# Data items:

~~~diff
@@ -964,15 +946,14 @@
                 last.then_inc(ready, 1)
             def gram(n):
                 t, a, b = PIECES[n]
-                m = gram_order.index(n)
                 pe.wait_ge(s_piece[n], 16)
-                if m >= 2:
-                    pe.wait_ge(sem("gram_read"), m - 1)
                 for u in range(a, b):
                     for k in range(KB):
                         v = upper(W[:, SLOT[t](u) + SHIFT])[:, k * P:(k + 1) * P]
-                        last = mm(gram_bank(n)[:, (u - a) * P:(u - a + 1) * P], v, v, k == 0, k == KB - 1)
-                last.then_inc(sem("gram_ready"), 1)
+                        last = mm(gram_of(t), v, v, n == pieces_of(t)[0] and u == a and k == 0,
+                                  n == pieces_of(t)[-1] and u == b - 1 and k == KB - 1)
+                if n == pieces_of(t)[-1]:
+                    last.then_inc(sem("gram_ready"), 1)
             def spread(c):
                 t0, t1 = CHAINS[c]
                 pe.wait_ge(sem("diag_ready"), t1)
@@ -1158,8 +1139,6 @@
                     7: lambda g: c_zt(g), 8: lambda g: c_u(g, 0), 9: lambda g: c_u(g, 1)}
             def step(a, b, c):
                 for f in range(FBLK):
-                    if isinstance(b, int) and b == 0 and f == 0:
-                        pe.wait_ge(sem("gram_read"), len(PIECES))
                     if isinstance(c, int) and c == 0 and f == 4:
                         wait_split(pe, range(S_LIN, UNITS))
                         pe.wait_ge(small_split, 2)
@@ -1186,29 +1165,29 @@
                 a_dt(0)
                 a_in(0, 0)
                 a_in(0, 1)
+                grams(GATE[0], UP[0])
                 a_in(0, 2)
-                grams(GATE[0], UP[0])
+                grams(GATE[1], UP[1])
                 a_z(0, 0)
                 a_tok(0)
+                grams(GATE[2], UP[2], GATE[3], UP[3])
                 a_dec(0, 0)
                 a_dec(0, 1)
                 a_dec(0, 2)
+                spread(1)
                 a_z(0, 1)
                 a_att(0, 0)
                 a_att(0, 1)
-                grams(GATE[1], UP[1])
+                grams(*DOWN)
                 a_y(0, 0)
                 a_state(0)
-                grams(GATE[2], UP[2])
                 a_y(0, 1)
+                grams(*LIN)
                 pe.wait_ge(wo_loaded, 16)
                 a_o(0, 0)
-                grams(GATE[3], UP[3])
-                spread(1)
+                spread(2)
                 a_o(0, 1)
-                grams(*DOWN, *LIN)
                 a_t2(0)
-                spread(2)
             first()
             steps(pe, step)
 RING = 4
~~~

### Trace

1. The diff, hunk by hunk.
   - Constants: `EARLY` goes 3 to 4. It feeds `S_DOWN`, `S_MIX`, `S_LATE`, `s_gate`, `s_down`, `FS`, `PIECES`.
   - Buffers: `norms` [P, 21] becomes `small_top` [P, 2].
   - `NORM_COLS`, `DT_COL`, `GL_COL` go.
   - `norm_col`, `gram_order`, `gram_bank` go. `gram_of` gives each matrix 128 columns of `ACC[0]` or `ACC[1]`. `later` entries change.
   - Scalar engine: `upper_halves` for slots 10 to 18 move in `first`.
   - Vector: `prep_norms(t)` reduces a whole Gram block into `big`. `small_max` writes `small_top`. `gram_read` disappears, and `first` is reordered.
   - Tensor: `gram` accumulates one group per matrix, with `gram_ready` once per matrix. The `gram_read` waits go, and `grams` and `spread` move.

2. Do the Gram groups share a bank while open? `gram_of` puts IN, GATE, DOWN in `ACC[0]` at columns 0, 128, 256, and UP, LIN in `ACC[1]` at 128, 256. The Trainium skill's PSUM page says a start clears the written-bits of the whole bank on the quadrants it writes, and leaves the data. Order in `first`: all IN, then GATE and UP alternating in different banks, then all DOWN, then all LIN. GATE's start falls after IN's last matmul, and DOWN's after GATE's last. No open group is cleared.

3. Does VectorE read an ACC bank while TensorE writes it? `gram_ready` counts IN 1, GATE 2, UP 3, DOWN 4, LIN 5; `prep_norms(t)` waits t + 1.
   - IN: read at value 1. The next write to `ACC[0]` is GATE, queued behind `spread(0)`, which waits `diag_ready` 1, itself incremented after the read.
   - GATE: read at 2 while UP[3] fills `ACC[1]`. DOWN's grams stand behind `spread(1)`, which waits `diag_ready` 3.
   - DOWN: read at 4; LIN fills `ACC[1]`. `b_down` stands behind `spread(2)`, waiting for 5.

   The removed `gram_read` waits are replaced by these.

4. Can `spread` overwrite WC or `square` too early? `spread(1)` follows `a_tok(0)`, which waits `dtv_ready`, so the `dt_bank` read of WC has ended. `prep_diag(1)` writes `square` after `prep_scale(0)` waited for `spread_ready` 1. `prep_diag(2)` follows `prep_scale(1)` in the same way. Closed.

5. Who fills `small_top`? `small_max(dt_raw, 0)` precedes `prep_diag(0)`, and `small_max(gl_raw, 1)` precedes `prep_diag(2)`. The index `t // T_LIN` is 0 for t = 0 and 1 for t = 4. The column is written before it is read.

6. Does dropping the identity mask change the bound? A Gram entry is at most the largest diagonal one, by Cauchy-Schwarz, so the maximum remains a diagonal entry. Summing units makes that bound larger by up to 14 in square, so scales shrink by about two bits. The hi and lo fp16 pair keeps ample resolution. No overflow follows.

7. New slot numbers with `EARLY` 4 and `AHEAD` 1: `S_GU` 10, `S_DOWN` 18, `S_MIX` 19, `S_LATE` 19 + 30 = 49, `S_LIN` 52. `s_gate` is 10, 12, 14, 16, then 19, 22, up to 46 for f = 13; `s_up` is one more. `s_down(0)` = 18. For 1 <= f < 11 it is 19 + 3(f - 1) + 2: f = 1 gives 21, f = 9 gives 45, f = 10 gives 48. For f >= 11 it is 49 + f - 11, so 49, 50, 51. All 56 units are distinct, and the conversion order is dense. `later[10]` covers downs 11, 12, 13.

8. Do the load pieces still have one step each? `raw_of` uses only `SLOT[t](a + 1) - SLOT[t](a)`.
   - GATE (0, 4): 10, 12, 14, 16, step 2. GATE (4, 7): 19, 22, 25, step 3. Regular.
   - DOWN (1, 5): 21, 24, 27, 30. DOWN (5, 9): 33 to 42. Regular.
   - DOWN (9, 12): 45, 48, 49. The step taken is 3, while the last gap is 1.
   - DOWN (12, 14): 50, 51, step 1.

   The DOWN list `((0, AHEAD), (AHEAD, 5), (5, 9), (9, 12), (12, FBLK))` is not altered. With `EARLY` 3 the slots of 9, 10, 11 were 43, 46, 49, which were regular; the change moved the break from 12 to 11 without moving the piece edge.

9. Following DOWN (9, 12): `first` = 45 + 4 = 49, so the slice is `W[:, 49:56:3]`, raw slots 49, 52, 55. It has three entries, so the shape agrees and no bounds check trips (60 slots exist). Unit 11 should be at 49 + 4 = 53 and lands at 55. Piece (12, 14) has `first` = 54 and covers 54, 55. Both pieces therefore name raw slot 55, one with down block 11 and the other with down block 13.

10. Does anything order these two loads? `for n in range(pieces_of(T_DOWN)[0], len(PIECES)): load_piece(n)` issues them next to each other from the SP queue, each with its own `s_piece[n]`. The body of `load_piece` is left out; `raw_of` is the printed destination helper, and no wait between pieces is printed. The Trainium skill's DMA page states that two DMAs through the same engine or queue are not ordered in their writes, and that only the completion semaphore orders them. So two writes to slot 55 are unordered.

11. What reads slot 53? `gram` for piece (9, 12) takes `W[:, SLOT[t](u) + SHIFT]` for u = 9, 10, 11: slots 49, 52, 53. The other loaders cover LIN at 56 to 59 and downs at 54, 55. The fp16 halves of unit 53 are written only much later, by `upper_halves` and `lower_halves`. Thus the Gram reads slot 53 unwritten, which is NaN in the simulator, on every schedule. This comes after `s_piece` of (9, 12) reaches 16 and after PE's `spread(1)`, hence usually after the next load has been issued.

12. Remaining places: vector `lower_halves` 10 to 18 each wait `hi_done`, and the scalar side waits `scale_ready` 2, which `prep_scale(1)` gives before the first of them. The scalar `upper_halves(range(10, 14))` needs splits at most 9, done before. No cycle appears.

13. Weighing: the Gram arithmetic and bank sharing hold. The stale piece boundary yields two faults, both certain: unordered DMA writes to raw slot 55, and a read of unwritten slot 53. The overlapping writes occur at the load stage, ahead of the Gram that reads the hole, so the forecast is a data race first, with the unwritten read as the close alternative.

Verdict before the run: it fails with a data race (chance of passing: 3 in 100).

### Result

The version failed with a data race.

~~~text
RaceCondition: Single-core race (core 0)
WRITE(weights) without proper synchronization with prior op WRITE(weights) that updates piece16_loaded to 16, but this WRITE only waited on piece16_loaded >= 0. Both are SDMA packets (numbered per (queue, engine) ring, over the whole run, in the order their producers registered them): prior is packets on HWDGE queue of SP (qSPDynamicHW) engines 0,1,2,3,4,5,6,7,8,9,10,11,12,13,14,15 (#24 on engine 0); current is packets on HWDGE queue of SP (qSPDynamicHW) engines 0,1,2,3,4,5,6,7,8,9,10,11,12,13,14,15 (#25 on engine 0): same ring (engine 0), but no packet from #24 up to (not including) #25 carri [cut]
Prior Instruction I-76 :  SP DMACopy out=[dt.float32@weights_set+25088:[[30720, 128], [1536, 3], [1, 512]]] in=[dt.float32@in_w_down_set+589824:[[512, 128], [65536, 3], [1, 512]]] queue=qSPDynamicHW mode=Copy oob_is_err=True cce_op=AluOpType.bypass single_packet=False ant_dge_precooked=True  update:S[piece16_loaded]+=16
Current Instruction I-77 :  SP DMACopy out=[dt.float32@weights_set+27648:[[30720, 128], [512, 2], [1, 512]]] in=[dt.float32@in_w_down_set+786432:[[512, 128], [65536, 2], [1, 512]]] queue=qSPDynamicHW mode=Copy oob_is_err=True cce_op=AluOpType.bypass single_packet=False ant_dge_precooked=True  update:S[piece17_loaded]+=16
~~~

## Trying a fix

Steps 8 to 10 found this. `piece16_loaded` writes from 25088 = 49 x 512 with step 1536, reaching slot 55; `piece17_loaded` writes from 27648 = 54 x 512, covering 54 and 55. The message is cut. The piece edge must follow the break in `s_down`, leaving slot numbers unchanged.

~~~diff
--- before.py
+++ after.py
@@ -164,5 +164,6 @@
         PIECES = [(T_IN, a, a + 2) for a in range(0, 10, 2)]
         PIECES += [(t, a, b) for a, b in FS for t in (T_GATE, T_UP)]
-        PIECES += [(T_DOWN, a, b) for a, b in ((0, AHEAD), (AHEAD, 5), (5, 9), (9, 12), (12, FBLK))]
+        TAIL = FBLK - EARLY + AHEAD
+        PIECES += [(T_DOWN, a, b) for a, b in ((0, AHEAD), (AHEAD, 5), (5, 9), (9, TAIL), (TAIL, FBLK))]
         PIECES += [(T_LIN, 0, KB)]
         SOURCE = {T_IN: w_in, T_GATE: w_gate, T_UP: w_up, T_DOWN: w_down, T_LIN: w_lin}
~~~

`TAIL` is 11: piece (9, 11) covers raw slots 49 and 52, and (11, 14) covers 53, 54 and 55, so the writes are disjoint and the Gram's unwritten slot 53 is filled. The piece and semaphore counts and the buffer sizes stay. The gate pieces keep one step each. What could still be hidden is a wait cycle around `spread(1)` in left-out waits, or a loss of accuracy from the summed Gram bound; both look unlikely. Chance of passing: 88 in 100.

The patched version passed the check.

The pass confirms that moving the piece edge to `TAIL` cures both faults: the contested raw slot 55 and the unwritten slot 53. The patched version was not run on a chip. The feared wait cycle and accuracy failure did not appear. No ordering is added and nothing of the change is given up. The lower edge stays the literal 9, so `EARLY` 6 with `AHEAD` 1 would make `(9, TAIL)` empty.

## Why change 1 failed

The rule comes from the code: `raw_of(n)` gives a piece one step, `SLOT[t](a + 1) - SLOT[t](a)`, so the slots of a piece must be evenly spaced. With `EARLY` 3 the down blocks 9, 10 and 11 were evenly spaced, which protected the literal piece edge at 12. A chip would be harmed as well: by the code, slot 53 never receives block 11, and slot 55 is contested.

# What the task asks:
Reproduce only the lines above spanning from the line containing "5. Who fills" through the line containing "6. Does dropping", word for word.

# Task answer:
5. Who fills `small_top`? `small_max(dt_raw, 0)` precedes `prep_diag(0)`, and `small_max(gl_raw, 1)` precedes `prep_diag(2)`. The index `t // T_LIN` is 0 for t = 0 and 1 for t = 4. The column is written before it is read.

6. Does dropping the identity mask change the bound? A Gram entry is at most the largest diagonal one, by Cauchy-Schwarz, so the maximum remains a diagonal entry. Summing units makes that bound larger by up to 14 in square, so scales shrink by about two bits. The hi and lo fp16 pair keeps ample resolution. No overflow follows.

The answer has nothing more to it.